The Red Garden - Page 58/83

“I don’t care. I’m in love,” Tessa remarked stubbornly. “Someday I’m going to get in a car and drive across the country to California and find him.”

“That’s far, honey,” Ava said wistfully. “By that time Jack Kerouac will be dead if he keeps living the way he does.”

“ ‘Tiger, tiger burning bright.’ ” Whenever Tessa wasn’t quoting Kerouac she was quoting Blake. Songs of Innocence and Experience was the next thing she tried to unload on Carla, also gone unread, although Carla had skimmed a few pages for appropriate quotes. Tessa told Carla that when she and Jack Kerouac had a child together, they would name it Blake, whether it was a boy or a girl. “It’s better to burn out beautifully when you’re young.”

Ava got a funny look on her face when she heard her daughter say that, as if she’d thought similarly once, and had lived that way, and was only now realizing the flaws in such a philosophy.

WHEN THE GIRLS went down to the Eel River, Tessa confided that even though her mother joked around, she’d been terribly wounded in love. They’d come to Blackwell to start a new life after the mess of the divorce. Frankly, there had been a few men since then, but it never worked out. Her mother always chose the wrong ones. Tessa hadn’t bothered to change out of her slip to go to the river. She’d merely added plastic flip-flops and a brimmed straw hat, and she looked like a fashion plate.

Tessa and Carla spent most of their days lying on beach towels, using baby oil to improve their tans, although Carla had fair and irritable skin that burned to a crisp. Carla would reveal juicy bits of gossip about everyone in town as they baked in the sun, adding a few invented details to make life in Blackwell more interesting. The girls who never included Carla were turned into sluts, kleptomaniacs, and runaways. It wasn’t payback, not really. They were more interesting that way. Carla’s brother, Johnny, who worked at the gas station and was known for speeding around town like a demon on his motorcycle and getting into fights at the Jack Straw Bar and Grill for no particular reason, became a haunted loner in the telling of his story. Carla presented him as a deep, moody young man à la Jack Kerouac, rather than a self-centered lout who insisted that Carla not speak to him when she ran into him because he didn’t want to be seen with her. At least when Carla spiced up the truth, she had something to say that held Tessa in thrall, even if it was a lie.

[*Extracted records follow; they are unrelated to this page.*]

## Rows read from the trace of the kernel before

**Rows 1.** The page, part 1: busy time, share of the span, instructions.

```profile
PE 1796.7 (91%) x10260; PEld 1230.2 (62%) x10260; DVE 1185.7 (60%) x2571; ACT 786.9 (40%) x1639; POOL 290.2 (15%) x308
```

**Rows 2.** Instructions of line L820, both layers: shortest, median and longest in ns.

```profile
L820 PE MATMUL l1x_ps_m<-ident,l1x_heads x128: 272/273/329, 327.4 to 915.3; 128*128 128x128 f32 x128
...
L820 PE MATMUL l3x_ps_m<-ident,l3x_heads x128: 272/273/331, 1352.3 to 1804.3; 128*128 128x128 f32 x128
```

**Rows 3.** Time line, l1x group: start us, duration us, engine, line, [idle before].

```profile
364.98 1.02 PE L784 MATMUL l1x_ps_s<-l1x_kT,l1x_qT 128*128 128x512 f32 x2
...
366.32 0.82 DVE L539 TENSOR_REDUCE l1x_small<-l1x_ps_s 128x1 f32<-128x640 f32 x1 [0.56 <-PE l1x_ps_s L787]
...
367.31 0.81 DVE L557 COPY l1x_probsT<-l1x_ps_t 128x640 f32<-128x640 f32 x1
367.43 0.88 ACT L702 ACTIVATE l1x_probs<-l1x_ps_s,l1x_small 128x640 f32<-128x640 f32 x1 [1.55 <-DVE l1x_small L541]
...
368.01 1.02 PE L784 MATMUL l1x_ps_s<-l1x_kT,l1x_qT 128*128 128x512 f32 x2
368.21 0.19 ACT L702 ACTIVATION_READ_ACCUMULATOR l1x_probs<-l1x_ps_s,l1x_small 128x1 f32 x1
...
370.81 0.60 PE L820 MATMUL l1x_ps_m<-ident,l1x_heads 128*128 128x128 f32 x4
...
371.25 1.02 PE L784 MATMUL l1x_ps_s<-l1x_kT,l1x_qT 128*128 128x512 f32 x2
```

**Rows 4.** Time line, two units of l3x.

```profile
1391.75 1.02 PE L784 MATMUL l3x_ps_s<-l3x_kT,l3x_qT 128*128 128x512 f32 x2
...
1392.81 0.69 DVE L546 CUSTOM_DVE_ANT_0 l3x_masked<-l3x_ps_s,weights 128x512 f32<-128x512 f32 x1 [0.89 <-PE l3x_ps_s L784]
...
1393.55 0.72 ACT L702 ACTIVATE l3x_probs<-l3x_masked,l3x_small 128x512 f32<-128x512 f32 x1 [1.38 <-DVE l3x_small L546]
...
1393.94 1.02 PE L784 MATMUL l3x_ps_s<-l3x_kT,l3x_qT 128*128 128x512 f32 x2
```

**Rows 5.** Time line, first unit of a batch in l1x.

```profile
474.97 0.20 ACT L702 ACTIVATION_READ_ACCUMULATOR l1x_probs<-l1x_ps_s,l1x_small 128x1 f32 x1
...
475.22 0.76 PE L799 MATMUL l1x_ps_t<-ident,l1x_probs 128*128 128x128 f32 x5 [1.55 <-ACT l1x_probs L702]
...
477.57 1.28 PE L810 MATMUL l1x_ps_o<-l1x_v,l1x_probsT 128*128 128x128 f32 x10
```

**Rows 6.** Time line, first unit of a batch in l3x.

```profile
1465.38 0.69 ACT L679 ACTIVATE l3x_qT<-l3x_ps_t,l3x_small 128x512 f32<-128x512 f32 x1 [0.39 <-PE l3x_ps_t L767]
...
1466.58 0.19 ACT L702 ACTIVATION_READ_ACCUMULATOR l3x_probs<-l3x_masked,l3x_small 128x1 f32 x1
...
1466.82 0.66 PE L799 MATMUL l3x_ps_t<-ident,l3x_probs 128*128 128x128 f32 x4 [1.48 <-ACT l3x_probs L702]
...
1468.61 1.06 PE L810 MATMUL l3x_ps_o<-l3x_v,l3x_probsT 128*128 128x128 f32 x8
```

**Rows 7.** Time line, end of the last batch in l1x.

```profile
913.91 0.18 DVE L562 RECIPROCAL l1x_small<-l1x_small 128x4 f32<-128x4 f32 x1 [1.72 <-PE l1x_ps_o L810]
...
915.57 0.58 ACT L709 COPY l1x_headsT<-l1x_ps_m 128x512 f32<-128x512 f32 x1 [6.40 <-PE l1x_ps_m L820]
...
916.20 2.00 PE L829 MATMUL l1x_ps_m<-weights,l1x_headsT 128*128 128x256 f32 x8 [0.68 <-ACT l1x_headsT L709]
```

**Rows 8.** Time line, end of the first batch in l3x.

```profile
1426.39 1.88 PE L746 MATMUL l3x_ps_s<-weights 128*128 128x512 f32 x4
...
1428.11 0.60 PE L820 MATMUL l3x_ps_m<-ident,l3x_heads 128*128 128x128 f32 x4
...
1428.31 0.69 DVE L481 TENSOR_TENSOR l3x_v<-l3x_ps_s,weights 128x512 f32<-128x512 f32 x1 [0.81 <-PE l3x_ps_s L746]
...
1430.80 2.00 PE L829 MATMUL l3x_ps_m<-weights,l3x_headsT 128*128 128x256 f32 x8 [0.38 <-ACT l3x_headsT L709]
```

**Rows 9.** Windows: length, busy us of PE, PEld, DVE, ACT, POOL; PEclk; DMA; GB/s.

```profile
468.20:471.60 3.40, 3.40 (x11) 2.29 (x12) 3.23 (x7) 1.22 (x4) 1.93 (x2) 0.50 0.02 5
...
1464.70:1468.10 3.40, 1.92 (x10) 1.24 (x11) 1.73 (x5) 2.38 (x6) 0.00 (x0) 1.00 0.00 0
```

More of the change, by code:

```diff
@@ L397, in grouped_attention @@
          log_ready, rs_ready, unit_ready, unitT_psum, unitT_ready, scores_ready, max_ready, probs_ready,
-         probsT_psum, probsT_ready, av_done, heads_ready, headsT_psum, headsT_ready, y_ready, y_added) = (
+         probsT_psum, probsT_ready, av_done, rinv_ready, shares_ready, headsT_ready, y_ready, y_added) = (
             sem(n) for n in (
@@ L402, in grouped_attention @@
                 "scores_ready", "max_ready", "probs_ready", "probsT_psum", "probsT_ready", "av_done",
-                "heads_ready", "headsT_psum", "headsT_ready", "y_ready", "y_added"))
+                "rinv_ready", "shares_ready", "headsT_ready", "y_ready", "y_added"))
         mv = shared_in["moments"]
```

The homespun village lore about Blackwell was probably lies as well, invented by the town’s forefathers, but the stories seemed interesting to an out of towner. Carla told all the old tales she’d heard since she was a child. There were the museum bats coming to life, and the rumor that Johnny Appleseed had passed through town, and, perhaps most interesting, the little ghost girl who wandered along the banks of the Eel River. They called her the Apparition and said she was searching for her sister. Whoever spied her on a summer’s evening would be lucky in love. Tessa adored Blackwell and all its stories. She loved the countryside and declared the Eel River to be a state treasure, one of the wonders of Massachusetts. She wished Jack Kerouac could see it, how the sunlight glinted over the green water, how the cattails grew so tall. She said that when the weather got hotter in late summer they would swim the length of the river. Carla agreed even though after a lifetime in Blackwell she had never done more than wade in the shallows. She had a wicked fear of eels.

AFTER THE COOPERS had been in town for a while, rituals were slowly established for the girls: breakfast, then suntanning at the river, then back to the cottage for supper. Usually they had macaroni or hamburgers, comfort food, all delicious, but it was Ava’s desserts that were truly amazing. That first week she made one of her Seven Deadly Sins cakes—devil’s food for greed. Each night thereafter there was a large gooey piece for dessert. It was the kind of cake that could make you want things you hadn’t even known existed. It made you yearn for more, especially when the last piece of cake was shared and devoured. Too soon the twilight would begin to turn into darkness and it would be time for Carla to go. Tessa always walked her halfway home through the woods. There were fireflies glinting in the underbrush, and branches broke beneath their feet. The girls usually took to whispering. They made up stories about what had happened in these same woods in days gone by. They imagined the pioneer women who had traipsed through the snow, and the strong men who had planted all the apple trees in town. There was also a ghost said to haunt these woods as well, the sister of the river ghost. People said she’d left town in the middle of the night with her beloved, but had always yearned to come home for she knew that her little sister searched for her from beyond the grave. Locals swore that if you saw her, there’d be a journey in your future.